Trading & investing: Long ago in the history, there was only trading existed as people did exchange food for money and vice-versa according to their needs. So what is trading? In laymen term, we can understand that trading is just buying or selling things to earn a profit, according to modern-day theories. But in terms of stocks, trading is buying and selling of securities.
And from where the term investment came into existence? Say for example: in earlier times when a wealthy person had to earn profit from his money, he purchases the land in exchange of the money and hold it for some years and as the rates of that property rise by the passing of time, and as there was the development of societies, they sell that land and earn a significant profit. That is how the philosophy of Investment came in the market.
So the essential difference between trading and Investment is the Time Horizon, i.e. the holding time of the asset. In trading, short term holding of assets is performed to earn a profit, whereas, in Investment, the assets are purchased for returns and procured for a long duration getting big (expected).
Now the question arises that which one of them is more profitable? So we are discussing them down below one by one with in-depth analysis.
First, let us discuss which strategy is better in terms of risks: An investor bypass all the short term risks that are faced by the trader but in the same time frame a trader despite facing risks, make small profits out of descent of market.
Which One Is Good For Instant Profit?
For a quick profit, trading is considered as a best practice as in trading the money or commodity is held for a short time. So, if a person sees any downfall in the market, he can withdraw it from the market, and if there is a possible rise than by selling the commodity, a trader can earn an instant profit.
Importance of Holding Time in Both Trading and Investing
The longer you hold your asset, the longer you earn proverb may not hold good in case of a trader, as he draws benefit from short transactions by either selling on high prices during the rise of market or by buying commodities at low prices during the fall of the market.
Protocols or Strategies Followed
Both Investment of trading is made on behalf of different mindsets. Like an investment is done with a perspective of plans like retirement, marriage, education etc. and earned a fixed profit after completion of holding duration. So this may be considered good for those who have long term goals. In contrast, a trader has a mindset of earning quick profit from either a downfall or rise of the market. So, he invests his money and for a short time and as soon as he gets some profit, he withdraws his valuables or otherwise he can use stop-loss orders to minimise his risks. Trading is profitable if the money or commodities are invested for a short while.
Profit Comparisons of Investor and a Trader
A trader invests for a short span of time and aims to get a profit of say 10%, on his traded asset, but he is equally susceptible to market risks also, as he may end up with a total loss. In this condition, the total profit of a trader is Nil; instead, he incurs a loss.

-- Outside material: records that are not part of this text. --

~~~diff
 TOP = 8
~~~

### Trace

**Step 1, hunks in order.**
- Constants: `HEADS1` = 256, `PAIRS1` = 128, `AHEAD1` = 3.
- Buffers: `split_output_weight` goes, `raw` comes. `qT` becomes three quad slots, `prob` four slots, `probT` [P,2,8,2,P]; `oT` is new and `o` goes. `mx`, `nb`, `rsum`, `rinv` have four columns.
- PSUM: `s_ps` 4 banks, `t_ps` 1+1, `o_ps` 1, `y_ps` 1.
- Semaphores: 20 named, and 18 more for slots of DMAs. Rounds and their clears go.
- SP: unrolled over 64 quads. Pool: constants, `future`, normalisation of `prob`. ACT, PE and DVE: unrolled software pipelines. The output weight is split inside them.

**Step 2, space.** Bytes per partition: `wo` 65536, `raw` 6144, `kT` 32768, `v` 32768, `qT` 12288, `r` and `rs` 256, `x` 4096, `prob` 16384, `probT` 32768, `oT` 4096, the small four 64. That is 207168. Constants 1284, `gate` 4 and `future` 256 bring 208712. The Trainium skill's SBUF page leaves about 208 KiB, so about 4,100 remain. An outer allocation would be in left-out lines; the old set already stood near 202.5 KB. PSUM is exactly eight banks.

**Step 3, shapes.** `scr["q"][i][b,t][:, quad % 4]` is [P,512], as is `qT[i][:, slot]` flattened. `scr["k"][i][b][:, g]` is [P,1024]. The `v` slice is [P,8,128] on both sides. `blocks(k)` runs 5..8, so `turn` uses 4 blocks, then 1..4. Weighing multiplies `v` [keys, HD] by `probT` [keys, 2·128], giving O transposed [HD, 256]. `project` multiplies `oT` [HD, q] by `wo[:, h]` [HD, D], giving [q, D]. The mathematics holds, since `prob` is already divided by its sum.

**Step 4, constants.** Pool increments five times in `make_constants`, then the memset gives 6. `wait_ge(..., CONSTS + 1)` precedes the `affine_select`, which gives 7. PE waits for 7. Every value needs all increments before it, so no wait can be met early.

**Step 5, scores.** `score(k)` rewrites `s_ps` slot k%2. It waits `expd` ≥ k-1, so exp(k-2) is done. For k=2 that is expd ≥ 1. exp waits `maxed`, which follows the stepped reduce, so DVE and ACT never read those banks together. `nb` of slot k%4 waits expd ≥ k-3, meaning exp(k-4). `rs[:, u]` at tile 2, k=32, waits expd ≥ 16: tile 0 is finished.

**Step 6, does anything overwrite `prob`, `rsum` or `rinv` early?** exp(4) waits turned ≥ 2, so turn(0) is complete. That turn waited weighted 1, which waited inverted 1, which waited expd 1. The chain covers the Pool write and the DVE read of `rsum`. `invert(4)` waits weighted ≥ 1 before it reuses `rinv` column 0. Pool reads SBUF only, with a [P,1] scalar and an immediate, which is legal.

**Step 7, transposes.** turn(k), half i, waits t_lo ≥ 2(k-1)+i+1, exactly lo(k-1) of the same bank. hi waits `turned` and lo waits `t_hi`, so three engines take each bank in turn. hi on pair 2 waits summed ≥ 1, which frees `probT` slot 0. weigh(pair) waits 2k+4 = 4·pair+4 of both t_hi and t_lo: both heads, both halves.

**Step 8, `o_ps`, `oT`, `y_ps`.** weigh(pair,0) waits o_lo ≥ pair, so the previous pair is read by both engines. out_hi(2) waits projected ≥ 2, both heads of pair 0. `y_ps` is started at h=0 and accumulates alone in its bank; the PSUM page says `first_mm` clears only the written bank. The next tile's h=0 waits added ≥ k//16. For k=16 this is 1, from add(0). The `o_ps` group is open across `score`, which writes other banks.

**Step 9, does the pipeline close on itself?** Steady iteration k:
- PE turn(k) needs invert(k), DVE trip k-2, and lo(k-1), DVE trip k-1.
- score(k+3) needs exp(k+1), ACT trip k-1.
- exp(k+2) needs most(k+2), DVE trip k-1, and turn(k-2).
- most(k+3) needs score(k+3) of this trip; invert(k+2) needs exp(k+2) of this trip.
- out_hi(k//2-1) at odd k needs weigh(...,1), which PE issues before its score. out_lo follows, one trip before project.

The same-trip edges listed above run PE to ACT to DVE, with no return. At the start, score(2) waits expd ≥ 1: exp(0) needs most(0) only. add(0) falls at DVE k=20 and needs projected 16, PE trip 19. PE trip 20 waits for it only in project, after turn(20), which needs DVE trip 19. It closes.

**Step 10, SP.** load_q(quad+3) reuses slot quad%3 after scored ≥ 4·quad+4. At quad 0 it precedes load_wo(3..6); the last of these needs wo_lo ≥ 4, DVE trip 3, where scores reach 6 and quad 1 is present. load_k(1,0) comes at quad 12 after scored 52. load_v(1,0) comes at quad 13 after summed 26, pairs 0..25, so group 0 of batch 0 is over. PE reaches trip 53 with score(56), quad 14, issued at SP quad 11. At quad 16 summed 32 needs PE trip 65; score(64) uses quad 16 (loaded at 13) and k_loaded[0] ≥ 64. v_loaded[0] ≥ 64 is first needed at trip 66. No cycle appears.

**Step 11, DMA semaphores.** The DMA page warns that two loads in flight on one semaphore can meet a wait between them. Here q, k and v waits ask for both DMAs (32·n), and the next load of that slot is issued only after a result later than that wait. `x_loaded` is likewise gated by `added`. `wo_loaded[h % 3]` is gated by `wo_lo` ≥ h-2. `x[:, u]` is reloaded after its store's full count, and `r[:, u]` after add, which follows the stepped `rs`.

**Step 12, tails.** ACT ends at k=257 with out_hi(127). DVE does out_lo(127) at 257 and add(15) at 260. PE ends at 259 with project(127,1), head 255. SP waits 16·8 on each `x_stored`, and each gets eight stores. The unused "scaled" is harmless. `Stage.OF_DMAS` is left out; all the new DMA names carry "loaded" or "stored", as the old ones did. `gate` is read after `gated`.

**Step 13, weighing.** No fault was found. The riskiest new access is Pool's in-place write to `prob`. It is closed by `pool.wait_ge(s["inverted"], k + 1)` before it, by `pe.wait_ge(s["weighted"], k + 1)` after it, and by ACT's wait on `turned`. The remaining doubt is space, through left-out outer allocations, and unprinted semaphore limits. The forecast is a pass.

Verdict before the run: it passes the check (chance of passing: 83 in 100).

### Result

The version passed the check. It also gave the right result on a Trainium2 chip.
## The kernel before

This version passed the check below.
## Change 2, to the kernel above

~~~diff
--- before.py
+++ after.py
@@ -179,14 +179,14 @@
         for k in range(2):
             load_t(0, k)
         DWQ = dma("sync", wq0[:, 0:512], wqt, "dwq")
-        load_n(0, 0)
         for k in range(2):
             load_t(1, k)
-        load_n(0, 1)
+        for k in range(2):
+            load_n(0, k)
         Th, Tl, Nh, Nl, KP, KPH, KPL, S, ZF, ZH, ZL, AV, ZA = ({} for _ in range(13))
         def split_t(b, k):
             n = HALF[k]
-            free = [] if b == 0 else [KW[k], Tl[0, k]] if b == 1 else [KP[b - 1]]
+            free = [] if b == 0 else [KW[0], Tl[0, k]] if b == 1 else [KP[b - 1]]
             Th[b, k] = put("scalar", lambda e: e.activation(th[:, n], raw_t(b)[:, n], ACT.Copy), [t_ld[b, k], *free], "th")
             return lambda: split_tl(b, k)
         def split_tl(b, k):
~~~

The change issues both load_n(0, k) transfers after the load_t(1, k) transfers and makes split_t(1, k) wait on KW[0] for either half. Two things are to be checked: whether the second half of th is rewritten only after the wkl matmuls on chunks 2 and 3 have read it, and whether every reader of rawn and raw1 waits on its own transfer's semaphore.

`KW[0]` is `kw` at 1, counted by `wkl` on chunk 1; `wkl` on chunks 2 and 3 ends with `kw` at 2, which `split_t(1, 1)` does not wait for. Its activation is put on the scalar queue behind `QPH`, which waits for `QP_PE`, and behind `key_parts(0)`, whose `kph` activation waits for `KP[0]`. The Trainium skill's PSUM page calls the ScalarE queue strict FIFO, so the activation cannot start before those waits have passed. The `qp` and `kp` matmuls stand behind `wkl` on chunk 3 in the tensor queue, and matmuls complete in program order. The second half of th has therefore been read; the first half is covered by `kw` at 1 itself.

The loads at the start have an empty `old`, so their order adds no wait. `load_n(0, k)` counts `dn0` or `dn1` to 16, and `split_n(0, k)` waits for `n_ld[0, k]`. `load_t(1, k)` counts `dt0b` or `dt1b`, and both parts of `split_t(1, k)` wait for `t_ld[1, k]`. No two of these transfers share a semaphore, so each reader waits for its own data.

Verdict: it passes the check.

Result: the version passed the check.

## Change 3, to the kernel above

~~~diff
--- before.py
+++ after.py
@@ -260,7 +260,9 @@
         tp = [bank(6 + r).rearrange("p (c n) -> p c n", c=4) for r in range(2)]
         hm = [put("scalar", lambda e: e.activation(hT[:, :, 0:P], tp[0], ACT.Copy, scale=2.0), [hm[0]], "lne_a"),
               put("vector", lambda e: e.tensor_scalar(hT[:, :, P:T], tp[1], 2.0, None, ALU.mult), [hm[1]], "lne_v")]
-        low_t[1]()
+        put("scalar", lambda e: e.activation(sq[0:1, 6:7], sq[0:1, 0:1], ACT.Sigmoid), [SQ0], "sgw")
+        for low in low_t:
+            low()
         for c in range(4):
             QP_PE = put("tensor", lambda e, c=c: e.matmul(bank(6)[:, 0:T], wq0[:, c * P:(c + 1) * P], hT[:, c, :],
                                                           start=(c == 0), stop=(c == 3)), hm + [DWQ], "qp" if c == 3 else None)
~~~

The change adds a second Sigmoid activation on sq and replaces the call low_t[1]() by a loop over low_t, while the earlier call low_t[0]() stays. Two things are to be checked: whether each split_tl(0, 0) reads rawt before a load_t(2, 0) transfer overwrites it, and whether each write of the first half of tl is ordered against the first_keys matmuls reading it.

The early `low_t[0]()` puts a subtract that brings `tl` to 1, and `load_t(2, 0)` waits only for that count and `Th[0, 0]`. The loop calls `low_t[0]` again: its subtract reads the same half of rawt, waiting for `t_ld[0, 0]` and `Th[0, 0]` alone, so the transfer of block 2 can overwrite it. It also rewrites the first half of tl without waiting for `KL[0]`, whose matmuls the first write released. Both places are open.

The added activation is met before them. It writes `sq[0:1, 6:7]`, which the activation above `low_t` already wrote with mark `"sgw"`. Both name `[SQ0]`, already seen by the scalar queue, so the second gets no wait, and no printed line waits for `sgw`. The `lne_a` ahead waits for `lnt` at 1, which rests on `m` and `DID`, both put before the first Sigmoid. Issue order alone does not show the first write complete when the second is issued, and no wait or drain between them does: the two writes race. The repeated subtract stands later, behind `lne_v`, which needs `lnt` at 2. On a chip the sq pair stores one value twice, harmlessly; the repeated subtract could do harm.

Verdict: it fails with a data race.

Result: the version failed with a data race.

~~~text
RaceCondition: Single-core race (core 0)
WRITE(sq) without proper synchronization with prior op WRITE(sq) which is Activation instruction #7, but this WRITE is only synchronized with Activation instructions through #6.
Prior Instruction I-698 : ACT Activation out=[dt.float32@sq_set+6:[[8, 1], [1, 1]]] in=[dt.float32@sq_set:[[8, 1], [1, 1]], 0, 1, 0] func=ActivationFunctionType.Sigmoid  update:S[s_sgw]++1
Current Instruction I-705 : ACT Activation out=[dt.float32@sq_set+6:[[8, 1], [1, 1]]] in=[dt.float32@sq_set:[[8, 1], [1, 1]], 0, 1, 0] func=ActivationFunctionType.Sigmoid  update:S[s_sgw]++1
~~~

Whereas a trader aims to get a total of 10% profit over the maturity of his invested asset, but in comparison to the trader, he is not at all susceptible to the market fluctuations as the overall market conditions generally rise by default. So he gets a sure profit but after a long time.
Conclusion – Trading & investing
Finally, after all the above discussion, we have come to the point that an investor seeks more profit compared to a trader when he buys and holds the assets for a long time duration. In contrast, a trader gets profited by both ups and downs of the markets in small chunks even by holding his money for a short while.
So we can say that if you want to plan for future returns, then Investment is the best way to get benefited from your assets and if you want to gain profit in a short while then trading is the best way to play in the market.